→ INSTRUCTIONS TO FOLLOW
Each line of the material must reappear unchanged in the answer.

** RECORDED INFORMATION follows **

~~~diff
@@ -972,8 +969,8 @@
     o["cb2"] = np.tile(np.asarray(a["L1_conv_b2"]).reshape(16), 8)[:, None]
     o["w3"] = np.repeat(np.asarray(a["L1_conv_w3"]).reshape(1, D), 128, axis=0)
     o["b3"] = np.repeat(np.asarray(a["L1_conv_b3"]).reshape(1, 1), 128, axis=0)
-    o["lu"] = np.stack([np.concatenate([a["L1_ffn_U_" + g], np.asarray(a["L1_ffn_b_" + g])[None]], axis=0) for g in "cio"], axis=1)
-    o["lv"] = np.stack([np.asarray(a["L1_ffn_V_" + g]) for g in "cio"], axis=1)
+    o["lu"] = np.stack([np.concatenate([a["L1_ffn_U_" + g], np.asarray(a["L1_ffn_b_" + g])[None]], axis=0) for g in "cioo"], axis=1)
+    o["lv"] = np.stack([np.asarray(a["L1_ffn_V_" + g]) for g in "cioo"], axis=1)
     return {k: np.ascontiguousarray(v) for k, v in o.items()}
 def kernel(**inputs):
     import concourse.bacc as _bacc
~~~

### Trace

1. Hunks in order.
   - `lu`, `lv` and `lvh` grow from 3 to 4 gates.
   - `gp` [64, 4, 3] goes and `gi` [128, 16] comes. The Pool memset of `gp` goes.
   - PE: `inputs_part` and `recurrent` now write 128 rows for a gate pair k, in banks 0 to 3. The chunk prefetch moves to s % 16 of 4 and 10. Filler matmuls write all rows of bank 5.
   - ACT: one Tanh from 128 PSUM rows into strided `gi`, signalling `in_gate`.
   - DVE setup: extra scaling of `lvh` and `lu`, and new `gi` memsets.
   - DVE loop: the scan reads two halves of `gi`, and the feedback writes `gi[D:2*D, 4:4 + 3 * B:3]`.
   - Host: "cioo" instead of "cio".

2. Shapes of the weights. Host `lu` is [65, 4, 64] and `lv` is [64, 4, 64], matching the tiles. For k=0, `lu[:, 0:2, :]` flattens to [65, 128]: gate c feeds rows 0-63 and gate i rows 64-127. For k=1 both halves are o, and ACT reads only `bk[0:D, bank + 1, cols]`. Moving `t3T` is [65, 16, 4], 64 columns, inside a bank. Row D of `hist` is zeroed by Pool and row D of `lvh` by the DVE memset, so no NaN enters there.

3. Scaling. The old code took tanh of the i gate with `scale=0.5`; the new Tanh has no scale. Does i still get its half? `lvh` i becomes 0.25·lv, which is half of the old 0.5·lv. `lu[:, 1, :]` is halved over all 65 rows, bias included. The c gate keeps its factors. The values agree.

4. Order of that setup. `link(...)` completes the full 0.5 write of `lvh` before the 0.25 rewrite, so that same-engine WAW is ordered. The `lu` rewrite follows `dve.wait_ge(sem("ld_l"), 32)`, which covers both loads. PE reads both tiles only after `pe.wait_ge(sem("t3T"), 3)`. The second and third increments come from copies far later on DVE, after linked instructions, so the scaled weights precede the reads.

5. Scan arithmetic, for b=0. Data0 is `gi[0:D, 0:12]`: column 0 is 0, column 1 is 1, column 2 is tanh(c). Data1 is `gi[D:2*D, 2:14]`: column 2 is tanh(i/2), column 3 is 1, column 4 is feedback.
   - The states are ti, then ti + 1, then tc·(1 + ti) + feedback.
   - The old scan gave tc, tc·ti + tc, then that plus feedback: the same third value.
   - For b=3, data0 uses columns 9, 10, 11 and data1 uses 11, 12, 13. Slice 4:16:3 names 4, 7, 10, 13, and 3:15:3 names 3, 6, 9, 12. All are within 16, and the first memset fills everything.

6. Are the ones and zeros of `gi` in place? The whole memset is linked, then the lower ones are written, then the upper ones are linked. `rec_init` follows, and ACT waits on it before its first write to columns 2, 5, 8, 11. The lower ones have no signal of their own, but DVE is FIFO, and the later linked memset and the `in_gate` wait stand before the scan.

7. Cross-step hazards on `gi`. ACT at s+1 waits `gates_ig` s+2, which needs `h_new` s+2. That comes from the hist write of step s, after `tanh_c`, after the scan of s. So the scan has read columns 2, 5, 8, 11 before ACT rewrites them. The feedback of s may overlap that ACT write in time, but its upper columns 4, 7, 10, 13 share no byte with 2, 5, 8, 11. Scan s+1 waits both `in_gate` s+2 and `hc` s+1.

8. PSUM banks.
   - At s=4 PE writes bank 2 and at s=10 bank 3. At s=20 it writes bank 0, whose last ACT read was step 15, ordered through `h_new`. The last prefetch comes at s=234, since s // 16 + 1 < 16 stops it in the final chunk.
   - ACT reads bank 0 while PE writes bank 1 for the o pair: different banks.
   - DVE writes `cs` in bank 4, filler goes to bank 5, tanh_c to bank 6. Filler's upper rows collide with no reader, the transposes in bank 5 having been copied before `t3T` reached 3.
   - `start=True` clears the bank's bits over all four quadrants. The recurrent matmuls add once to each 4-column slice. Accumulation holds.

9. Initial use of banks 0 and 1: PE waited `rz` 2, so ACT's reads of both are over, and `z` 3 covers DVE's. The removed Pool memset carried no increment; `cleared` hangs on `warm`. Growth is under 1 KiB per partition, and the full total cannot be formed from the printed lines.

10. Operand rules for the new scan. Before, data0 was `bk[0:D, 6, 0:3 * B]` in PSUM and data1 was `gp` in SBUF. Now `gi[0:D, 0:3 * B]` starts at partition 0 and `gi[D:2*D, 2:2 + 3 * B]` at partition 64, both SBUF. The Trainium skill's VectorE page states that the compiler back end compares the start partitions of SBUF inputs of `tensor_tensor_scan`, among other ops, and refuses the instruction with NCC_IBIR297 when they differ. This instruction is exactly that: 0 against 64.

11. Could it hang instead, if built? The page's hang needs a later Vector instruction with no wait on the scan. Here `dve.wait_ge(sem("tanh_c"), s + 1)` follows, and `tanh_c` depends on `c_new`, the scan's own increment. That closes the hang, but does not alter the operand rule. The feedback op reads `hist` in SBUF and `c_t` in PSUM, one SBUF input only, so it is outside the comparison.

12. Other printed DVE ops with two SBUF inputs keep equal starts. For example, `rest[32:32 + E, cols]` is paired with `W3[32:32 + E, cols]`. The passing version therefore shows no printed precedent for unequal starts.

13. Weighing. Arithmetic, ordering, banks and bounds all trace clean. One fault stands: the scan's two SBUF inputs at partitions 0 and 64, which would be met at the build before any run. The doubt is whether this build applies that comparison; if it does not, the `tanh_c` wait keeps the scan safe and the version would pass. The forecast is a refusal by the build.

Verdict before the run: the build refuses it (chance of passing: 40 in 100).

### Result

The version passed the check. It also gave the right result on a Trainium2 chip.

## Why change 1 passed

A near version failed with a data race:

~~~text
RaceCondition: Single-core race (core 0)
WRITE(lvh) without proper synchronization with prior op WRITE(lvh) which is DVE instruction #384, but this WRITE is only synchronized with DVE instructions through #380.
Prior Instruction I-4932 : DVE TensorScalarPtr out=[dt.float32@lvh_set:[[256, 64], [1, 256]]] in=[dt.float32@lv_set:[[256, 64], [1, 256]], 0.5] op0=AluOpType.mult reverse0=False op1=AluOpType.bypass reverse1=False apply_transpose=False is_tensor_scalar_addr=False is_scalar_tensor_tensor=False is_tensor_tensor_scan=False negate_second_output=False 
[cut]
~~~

** End of RECORDED INFORMATION **

→ RESPONSE BELOW
~~~diff
@@ -972,8 +969,8 @@
     o["cb2"] = np.tile(np.asarray(a["L1_conv_b2"]).reshape(16), 8)[:, None]
     o["w3"] = np.repeat(np.asarray(a["L1_conv_w3"]).reshape(1, D), 128, axis=0)
     o["b3"] = np.repeat(np.asarray(a["L1_conv_b3"]).reshape(1, 1), 128, axis=0)
-    o["lu"] = np.stack([np.concatenate([a["L1_ffn_U_" + g], np.asarray(a["L1_ffn_b_" + g])[None]], axis=0) for g in "cio"], axis=1)
-    o["lv"] = np.stack([np.asarray(a["L1_ffn_V_" + g]) for g in "cio"], axis=1)
+    o["lu"] = np.stack([np.concatenate([a["L1_ffn_U_" + g], np.asarray(a["L1_ffn_b_" + g])[None]], axis=0) for g in "cioo"], axis=1)
+    o["lv"] = np.stack([np.asarray(a["L1_ffn_V_" + g]) for g in "cioo"], axis=1)
     return {k: np.ascontiguousarray(v) for k, v in o.items()}
 def kernel(**inputs):
     import concourse.bacc as _bacc
~~~

### Trace

1. Hunks in order.
   - `lu`, `lv` and `lvh` grow from 3 to 4 gates.
   - `gp` [64, 4, 3] goes and `gi` [128, 16] comes. The Pool memset of `gp` goes.
   - PE: `inputs_part` and `recurrent` now write 128 rows for a gate pair k, in banks 0 to 3. The chunk prefetch moves to s % 16 of 4 and 10. Filler matmuls write all rows of bank 5.
   - ACT: one Tanh from 128 PSUM rows into strided `gi`, signalling `in_gate`.
   - DVE setup: extra scaling of `lvh` and `lu`, and new `gi` memsets.
   - DVE loop: the scan reads two halves of `gi`, and the feedback writes `gi[D:2*D, 4:4 + 3 * B:3]`.
   - Host: "cioo" instead of "cio".

2. Shapes of the weights. Host `lu` is [65, 4, 64] and `lv` is [64, 4, 64], matching the tiles. For k=0, `lu[:, 0:2, :]` flattens to [65, 128]: gate c feeds rows 0-63 and gate i rows 64-127. For k=1 both halves are o, and ACT reads only `bk[0:D, bank + 1, cols]`. Moving `t3T` is [65, 16, 4], 64 columns, inside a bank. Row D of `hist` is zeroed by Pool and row D of `lvh` by the DVE memset, so no NaN enters there.

3. Scaling. The old code took tanh of the i gate with `scale=0.5`; the new Tanh has no scale. Does i still get its half? `lvh` i becomes 0.25·lv, which is half of the old 0.5·lv. `lu[:, 1, :]` is halved over all 65 rows, bias included. The c gate keeps its factors. The values agree.

4. Order of that setup. `link(...)` completes the full 0.5 write of `lvh` before the 0.25 rewrite, so that same-engine WAW is ordered. The `lu` rewrite follows `dve.wait_ge(sem("ld_l"), 32)`, which covers both loads. PE reads both tiles only after `pe.wait_ge(sem("t3T"), 3)`. The second and third increments come from copies far later on DVE, after linked instructions, so the scaled weights precede the reads.

5. Scan arithmetic, for b=0. Data0 is `gi[0:D, 0:12]`: column 0 is 0, column 1 is 1, column 2 is tanh(c). Data1 is `gi[D:2*D, 2:14]`: column 2 is tanh(i/2), column 3 is 1, column 4 is feedback.
   - The states are ti, then ti + 1, then tc·(1 + ti) + feedback.
   - The old scan gave tc, tc·ti + tc, then that plus feedback: the same third value.
   - For b=3, data0 uses columns 9, 10, 11 and data1 uses 11, 12, 13. Slice 4:16:3 names 4, 7, 10, 13, and 3:15:3 names 3, 6, 9, 12. All are within 16, and the first memset fills everything.

6. Are the ones and zeros of `gi` in place? The whole memset is linked, then the lower ones are written, then the upper ones are linked. `rec_init` follows, and ACT waits on it before its first write to columns 2, 5, 8, 11. The lower ones have no signal of their own, but DVE is FIFO, and the later linked memset and the `in_gate` wait stand before the scan.

7. Cross-step hazards on `gi`. ACT at s+1 waits `gates_ig` s+2, which needs `h_new` s+2. That comes from the hist write of step s, after `tanh_c`, after the scan of s. So the scan has read columns 2, 5, 8, 11 before ACT rewrites them. The feedback of s may overlap that ACT write in time, but its upper columns 4, 7, 10, 13 share no byte with 2, 5, 8, 11. Scan s+1 waits both `in_gate` s+2 and `hc` s+1.

8. PSUM banks.
   - At s=4 PE writes bank 2 and at s=10 bank 3. At s=20 it writes bank 0, whose last ACT read was step 15, ordered through `h_new`. The last prefetch comes at s=234, since s // 16 + 1 < 16 stops it in the final chunk.
   - ACT reads bank 0 while PE writes bank 1 for the o pair: different banks.
   - DVE writes `cs` in bank 4, filler goes to bank 5, tanh_c to bank 6. Filler's upper rows collide with no reader, the transposes in bank 5 having been copied before `t3T` reached 3.
   - `start=True` clears the bank's bits over all four quadrants. The recurrent matmuls add once to each 4-column slice. Accumulation holds.

9. Initial use of banks 0 and 1: PE waited `rz` 2, so ACT's reads of both are over, and `z` 3 covers DVE's. The removed Pool memset carried no increment; `cleared` hangs on `warm`. Growth is under 1 KiB per partition, and the full total cannot be formed from the printed lines.

10. Operand rules for the new scan. Before, data0 was `bk[0:D, 6, 0:3 * B]` in PSUM and data1 was `gp` in SBUF. Now `gi[0:D, 0:3 * B]` starts at partition 0 and `gi[D:2*D, 2:2 + 3 * B]` at partition 64, both SBUF. The Trainium skill's VectorE page states that the compiler back end compares the start partitions of SBUF inputs of `tensor_tensor_scan`, among other ops, and refuses the instruction with NCC_IBIR297 when they differ. This instruction is exactly that: 0 against 64.

11. Could it hang instead, if built? The page's hang needs a later Vector instruction with no wait on the scan. Here `dve.wait_ge(sem("tanh_c"), s + 1)` follows, and `tanh_c` depends on `c_new`, the scan's own increment. That closes the hang, but does not alter the operand rule. The feedback op reads `hist` in SBUF and `c_t` in PSUM, one SBUF input only, so it is outside the comparison.

12. Other printed DVE ops with two SBUF inputs keep equal starts. For example, `rest[32:32 + E, cols]` is paired with `W3[32:32 + E, cols]`. The passing version therefore shows no printed precedent for unequal starts.

13. Weighing. Arithmetic, ordering, banks and bounds all trace clean. One fault stands: the scan's two SBUF inputs at partitions 0 and 64, which would be met at the build before any run. The doubt is whether this build applies that comparison; if it does not, the `tanh_c` wait keeps the scan safe and the version would pass. The forecast is a refusal by the build.

Verdict before the run: the build refuses it (chance of passing: 40 in 100).

### Result

The version passed the check. It also gave the right result on a Trainium2 chip.

## Why change 1 passed

A near version failed with a data race:

~~~text
RaceCondition: Single-core race (core 0)
WRITE(lvh) without proper synchronization with prior op WRITE(lvh) which is DVE instruction #384, but this WRITE is only synchronized with DVE instructions through #380.
Prior Instruction I-4932 : DVE TensorScalarPtr out=[dt.float32@lvh_set:[[256, 64], [1, 256]]] in=[dt.float32@lv_set:[[256, 64], [1, 256]], 0.5] op0=AluOpType.mult reverse0=False op1=AluOpType.bypass reverse1=False apply_transpose=False is_tensor_scalar_addr=False is_scalar_tensor_tensor=False is_tensor_tensor_scan=False negate_second_output=False 
[cut]
~~~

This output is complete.